00:00Oui, vous évoquiez l'hôpital à l'instant Manuel Valls. Dans quel état est-il aujourd'hui ? Est-il à nouveau pleinement opérationnel ?
00:06Il y a un hôpital de campagne qui a été installé par ailleurs. Jusqu'à quand va-t-il pouvoir rester sur place ?
00:12Et parallèlement, beaucoup d'inquiétudes se sont exprimées sur le risque sanitaire, sur les craintes d'une épidémie.
00:18Comment est-ce que vous évaluez ce risque aujourd'hui ?
00:23Je parle avec prudence, et c'est pour ça que le retour de l'eau était très important, avec la distribution aussi des pastilles de chlore.
00:29Je pense qu'aujourd'hui, on n'a pas de risque épidémique. On en avait parlé beaucoup avec les médecins.
00:34Je reste évidemment prudent, mais je ne vois pas un clignotant rouge s'allumer sur ce point-là.

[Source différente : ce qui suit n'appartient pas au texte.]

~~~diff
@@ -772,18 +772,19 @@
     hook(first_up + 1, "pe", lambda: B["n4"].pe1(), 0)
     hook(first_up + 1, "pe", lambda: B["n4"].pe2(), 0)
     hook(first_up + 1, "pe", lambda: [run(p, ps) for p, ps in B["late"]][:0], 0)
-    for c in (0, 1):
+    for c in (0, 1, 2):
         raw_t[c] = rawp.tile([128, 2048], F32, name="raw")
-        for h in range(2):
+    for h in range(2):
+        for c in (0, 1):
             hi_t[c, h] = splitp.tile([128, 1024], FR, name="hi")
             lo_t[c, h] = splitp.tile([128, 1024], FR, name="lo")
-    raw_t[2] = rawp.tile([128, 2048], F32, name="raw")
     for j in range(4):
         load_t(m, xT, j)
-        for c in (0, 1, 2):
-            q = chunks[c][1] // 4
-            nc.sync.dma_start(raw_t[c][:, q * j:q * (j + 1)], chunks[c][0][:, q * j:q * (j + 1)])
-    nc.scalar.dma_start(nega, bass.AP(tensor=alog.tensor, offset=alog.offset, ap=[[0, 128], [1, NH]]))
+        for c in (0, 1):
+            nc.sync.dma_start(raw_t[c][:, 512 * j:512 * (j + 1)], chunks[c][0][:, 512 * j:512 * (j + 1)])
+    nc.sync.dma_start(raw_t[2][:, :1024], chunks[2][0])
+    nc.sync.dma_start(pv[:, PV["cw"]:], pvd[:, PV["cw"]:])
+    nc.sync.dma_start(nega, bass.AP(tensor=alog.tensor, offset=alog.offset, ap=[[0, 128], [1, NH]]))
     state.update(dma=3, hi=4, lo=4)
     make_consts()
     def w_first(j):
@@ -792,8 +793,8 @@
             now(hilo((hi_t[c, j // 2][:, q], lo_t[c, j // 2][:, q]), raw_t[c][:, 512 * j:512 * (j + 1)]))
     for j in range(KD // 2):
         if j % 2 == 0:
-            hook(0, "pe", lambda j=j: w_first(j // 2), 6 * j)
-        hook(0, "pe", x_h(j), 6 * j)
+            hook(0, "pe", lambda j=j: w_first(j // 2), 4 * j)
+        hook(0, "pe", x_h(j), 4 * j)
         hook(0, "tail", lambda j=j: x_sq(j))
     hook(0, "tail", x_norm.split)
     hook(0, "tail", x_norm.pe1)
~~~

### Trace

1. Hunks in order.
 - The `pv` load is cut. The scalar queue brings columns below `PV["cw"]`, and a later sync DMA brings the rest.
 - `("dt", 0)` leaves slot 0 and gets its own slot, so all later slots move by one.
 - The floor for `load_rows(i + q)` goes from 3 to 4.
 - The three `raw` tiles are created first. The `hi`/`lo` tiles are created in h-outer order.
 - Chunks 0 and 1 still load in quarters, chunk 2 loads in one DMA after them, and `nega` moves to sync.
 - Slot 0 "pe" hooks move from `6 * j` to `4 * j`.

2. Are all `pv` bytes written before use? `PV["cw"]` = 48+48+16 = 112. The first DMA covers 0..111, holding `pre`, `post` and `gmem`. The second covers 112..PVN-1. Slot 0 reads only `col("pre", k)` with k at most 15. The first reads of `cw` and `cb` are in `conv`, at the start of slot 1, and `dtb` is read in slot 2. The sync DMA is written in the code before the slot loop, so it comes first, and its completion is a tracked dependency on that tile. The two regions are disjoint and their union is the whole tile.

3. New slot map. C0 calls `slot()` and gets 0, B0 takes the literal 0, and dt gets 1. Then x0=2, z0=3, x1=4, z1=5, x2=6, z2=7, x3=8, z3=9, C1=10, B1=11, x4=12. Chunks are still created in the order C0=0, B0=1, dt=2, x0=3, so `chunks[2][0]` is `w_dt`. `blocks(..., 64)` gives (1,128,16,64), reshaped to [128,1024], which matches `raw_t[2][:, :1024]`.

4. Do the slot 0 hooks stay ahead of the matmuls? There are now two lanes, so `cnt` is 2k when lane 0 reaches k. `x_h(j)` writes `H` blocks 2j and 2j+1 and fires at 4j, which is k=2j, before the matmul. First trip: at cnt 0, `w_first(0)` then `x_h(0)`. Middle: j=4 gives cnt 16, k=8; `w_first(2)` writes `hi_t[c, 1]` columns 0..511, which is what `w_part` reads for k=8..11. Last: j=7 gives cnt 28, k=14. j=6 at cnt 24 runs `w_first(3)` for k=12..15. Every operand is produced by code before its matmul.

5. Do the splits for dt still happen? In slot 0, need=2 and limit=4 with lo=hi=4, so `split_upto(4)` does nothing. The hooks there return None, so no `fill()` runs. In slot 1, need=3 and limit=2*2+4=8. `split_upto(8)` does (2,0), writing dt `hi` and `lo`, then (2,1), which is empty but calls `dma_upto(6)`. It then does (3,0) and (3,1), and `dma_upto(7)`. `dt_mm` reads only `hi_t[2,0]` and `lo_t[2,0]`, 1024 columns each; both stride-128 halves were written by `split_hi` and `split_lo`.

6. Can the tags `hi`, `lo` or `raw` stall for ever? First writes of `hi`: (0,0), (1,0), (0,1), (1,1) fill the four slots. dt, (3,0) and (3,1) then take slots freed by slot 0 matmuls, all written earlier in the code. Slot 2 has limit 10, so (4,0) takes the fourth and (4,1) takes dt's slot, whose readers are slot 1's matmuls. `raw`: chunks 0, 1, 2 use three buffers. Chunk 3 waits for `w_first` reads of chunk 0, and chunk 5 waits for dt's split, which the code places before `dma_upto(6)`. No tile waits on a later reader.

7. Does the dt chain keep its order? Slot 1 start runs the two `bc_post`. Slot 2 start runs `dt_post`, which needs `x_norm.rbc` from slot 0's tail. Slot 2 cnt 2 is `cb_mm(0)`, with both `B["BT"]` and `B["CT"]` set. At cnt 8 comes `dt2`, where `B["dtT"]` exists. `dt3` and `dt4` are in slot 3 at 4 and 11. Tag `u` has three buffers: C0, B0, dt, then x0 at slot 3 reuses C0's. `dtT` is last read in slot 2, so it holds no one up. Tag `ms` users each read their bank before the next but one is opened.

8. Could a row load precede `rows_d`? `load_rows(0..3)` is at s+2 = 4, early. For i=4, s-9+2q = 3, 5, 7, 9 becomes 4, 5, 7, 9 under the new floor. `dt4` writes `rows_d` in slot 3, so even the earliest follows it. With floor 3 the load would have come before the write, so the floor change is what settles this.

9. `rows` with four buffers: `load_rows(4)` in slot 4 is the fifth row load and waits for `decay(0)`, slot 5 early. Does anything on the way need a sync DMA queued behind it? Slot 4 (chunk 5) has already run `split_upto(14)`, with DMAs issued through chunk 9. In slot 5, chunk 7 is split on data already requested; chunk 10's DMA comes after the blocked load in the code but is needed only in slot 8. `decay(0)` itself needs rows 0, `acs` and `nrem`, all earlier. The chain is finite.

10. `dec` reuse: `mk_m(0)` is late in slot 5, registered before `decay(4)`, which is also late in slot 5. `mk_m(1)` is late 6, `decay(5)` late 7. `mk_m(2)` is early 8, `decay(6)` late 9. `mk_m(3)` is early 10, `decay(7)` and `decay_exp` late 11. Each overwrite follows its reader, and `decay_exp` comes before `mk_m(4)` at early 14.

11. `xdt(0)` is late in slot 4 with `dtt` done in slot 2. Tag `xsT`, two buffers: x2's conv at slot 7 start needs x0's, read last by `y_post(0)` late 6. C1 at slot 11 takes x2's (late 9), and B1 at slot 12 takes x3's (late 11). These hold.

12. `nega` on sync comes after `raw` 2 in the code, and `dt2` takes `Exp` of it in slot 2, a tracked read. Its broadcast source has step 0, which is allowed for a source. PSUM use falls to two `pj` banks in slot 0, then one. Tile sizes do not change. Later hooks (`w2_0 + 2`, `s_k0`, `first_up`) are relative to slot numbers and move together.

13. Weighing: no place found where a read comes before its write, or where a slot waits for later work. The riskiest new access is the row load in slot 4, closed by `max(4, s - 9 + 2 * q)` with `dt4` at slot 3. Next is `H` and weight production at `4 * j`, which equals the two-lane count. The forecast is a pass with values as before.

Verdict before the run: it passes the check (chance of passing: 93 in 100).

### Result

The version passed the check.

00:41L'hôpital ne fonctionne évidemment pas avec toutes les capacités, mais avec des médecins, un personnel hospitalier tout à fait remarquable,
00:48qu'il faut l'aider à sa construction. Je l'avais inauguré, pardon, j'avais posé la première pierre, comme quoi l'État fait des choses en 2015, ici même, vous vous rendez compte.
00:56Et puis il y a un hôpital de campagne qui a plusieurs semaines d'engagement, qui soulage ainsi l'hôpital qui existe.
01:06Nous avons vu hier avec le Premier ministre, avec le ministre de la Santé notamment, là aussi, dans une certaine chaleur, malgré des salles climatisées,
01:15des médecins intervenir, des volontaires. Beaucoup d'amputations ont été réalisées, il faut le dire, à cause du choc provoqué, enfin des coupures provoquées par les tôles qui ont volé à cause du cyclone.
01:29Donc c'est tout ce travail. L'engagement de la sécurité civile, pardon, des sapeurs-pompiers, de tous nos militaires contribuent à cela.
01:36Mais il y a par exemple des dispensaires qui doivent ouvrir dans les villages. On est aussi dans une forme de course contre la monde sur ces sujets.